EDIT: with special thanks to #Chi and #Caridorc, I've made the following changes. Further suggestions will be considered and updated as well
import Data.List
import Data.Char
import Data.Maybe
import Control.Monad
data Square = A | B | C | D | E | F | G | H | I | X | O deriving (Read, Eq, Ord)
instance Show Square where
show A = "a"
show B = "b"
show C = "c"
show D = "d"
show E = "e"
show F = "f"
show G = "g"
show H = "h"
show I = "i"
show X = "X"
show O = "O"
type Row = [Square]
type Board = [Row]
data Player = PX | PO deriving (Read, Eq)
instance Show Player where
show PX = "Player X"
show PO = "Player O"
data Result = XWin | Tie | OWin deriving (Read, Show, Eq, Ord)
main :: IO ()
main = do
putStrLn "Let's play some tic tac toe!!!"
putStrLn "Yeeeaaaaaahh!!!"
gameSelect
gameSelect :: IO ()
gameSelect = do
putStrLn "Who gonna play, one playa or two??? (Enter 1 or 2)"
gameMode <- getLine
case gameMode of
"1" -> onePlayerMode
"2" -> twoPlayerMode
_ -> gameSelect
where onePlayerMode = do
putStrLn "One playa"
putStrLn "Cool! Get ready to play...AGAINST MY INVINCIBLE TIC TAC TOE AI!!!!! HAHAHAHA!!!"
gameLoop 1 emptyBoard PX
twoPlayerMode = do
putStrLn "Two players"
gameLoop 2 emptyBoard PX
emptyBoard = [[A,B,C],[D,E,F],[G,H,I]]
displayBoard :: Board -> IO ()
displayBoard board = do
mapM_ print board
otherPlayer :: Player -> Player
otherPlayer PX = PO
otherPlayer PO = PX
gameLoop :: Int -> Board -> Player -> IO ()
gameLoop noOfPlayers board player = do
case detectWin board of
Just res -> endgame board res
Nothing -> case noOfPlayers of
1 -> case player of
PX -> enterMove 1 board player
PO -> enterBestMove board PO
2 -> enterMove 2 board player
enterMove :: Int -> Board -> Player -> IO ()
enterMove noOfPlayers board player = do
displayBoard board
case noOfPlayers of
1 -> do putStrLn ("Make your move. (A-I)")
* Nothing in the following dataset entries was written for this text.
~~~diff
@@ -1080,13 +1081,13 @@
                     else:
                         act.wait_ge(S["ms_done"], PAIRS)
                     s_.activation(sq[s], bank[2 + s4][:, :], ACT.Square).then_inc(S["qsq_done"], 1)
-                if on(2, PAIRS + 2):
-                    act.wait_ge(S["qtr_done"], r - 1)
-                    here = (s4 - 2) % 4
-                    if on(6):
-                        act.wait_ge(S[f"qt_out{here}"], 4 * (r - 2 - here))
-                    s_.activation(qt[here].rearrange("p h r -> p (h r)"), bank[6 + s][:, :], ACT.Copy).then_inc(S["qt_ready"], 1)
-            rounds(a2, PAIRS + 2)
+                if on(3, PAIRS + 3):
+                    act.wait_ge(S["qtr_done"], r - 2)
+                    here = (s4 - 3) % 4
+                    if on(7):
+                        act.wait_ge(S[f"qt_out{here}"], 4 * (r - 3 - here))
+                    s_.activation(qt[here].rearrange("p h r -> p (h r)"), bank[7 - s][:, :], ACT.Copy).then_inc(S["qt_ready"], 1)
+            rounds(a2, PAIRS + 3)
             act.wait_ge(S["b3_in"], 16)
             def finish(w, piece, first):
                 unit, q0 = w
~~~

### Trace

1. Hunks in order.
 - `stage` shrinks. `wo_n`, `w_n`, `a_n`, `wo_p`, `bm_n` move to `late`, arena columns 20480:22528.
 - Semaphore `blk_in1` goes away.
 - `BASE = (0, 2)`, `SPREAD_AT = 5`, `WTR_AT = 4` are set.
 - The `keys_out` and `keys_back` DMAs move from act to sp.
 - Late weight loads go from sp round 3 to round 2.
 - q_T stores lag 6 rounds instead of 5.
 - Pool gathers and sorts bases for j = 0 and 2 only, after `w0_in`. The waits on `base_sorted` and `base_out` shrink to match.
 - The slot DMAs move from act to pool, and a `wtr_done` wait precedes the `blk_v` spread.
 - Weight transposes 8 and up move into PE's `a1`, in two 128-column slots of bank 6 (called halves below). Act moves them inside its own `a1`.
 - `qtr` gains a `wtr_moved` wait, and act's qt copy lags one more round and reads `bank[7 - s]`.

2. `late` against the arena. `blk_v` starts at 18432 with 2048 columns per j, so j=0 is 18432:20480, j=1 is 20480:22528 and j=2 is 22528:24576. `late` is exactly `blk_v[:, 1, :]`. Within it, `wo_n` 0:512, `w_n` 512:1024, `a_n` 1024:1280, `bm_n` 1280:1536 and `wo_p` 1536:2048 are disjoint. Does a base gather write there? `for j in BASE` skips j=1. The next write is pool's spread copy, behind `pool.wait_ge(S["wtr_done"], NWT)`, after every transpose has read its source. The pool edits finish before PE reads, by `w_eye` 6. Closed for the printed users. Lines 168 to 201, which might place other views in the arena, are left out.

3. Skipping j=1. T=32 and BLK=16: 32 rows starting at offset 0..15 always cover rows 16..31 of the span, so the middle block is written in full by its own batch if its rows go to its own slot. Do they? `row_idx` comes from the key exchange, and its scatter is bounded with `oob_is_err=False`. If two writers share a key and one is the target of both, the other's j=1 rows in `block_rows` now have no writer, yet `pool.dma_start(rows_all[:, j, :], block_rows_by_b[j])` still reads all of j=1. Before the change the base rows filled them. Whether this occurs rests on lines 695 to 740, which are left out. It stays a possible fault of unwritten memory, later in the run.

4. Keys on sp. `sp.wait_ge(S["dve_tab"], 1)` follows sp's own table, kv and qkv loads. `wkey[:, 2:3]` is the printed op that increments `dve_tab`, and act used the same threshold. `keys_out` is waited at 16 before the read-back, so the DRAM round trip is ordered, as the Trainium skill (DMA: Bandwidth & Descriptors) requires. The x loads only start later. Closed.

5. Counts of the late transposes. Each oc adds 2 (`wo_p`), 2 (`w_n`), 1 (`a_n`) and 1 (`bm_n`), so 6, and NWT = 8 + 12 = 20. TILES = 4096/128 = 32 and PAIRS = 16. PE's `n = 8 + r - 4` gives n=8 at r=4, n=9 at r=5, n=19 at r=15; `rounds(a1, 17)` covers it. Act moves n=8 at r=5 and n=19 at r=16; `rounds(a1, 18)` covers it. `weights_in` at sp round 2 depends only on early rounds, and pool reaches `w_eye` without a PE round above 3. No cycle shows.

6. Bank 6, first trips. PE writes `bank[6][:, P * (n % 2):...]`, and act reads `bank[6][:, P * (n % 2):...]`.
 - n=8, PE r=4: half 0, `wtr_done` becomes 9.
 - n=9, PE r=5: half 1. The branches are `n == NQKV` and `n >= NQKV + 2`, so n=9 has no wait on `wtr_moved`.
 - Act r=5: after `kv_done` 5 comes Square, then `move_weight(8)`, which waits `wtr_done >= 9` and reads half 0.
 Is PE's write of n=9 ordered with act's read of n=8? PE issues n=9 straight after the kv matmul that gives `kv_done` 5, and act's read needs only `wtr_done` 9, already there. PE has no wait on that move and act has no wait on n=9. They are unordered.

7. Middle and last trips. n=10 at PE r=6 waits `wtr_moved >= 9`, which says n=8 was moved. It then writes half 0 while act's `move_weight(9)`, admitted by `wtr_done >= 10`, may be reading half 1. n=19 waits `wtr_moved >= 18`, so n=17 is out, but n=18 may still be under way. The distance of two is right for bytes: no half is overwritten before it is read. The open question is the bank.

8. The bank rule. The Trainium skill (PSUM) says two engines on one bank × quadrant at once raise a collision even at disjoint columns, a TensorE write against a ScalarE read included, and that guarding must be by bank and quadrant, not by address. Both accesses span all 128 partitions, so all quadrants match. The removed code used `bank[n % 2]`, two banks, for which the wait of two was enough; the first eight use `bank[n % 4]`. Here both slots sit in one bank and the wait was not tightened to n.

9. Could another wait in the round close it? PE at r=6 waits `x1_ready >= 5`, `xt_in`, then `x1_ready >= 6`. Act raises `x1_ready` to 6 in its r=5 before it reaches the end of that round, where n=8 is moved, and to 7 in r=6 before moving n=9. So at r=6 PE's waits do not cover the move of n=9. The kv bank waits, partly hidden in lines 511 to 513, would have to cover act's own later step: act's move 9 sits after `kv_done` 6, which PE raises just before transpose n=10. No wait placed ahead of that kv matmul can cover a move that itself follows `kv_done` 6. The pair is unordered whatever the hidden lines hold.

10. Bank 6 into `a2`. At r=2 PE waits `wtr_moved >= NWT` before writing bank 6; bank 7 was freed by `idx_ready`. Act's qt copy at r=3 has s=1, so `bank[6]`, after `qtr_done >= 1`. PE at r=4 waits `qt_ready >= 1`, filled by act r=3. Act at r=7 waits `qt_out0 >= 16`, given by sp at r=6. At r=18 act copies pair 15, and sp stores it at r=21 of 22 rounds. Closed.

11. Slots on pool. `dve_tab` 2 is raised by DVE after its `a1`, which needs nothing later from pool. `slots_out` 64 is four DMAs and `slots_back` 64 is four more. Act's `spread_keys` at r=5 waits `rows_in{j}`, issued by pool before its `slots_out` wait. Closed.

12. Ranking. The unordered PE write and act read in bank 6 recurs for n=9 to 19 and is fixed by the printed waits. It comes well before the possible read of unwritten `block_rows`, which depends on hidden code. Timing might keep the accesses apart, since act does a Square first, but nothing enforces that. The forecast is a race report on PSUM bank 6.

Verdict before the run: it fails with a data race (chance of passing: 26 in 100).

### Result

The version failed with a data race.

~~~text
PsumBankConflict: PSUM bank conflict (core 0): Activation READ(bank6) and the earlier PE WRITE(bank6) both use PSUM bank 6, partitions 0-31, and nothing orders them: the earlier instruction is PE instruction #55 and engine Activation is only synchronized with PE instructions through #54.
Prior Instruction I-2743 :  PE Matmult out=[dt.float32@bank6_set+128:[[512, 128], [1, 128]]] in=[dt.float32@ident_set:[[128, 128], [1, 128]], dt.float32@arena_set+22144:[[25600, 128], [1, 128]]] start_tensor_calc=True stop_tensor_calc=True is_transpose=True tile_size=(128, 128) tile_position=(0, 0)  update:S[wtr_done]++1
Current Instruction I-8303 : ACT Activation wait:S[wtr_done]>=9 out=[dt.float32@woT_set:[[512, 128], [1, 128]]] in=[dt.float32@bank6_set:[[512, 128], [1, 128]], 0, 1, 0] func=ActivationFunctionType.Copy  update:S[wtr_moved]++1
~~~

2 -> do putStrLn (show player ++ ", it's your turn. (A-I)")
move <- getLine
print move
if not $ move `elem` ["a","b","c","d","e","f","g","h","i"] then do
putStrLn $ move ++ " is not a move, doofus"
gameLoop noOfPlayers board player
else if (read (map toUpper move) :: Square) `elem` (concat board) then do
gameLoop noOfPlayers (newBoard (read (map toUpper move) :: Square) player board) (otherPlayer player)
else do
putStrLn "That square is already occupied"
gameLoop noOfPlayers board player
enterBestMove :: Board -> Player -> IO ()
enterBestMove board player = gameLoop 1 (newBoard bestmove player board) PX
where bestmove = fst $ findBestMove PO board
findBestMove :: Player -> Board -> (Square, Result) -- minimax algorithm
findBestMove player board
| player == PO = findMax results
| player == PX = findMin results
where findMin = foldl1 (\ acc x -> if snd x < snd acc then x else acc)
findMax = foldl1 (\ acc x -> if snd x > snd acc then x else acc)
results = [ (sq, getResult b) | (sq, b) <- boards player board ]
getResult b = case detectWin b of
Nothing -> snd (findBestMove (otherPlayer player) b)
Just x -> x
boards :: Player -> Board -> [(Square, Board)]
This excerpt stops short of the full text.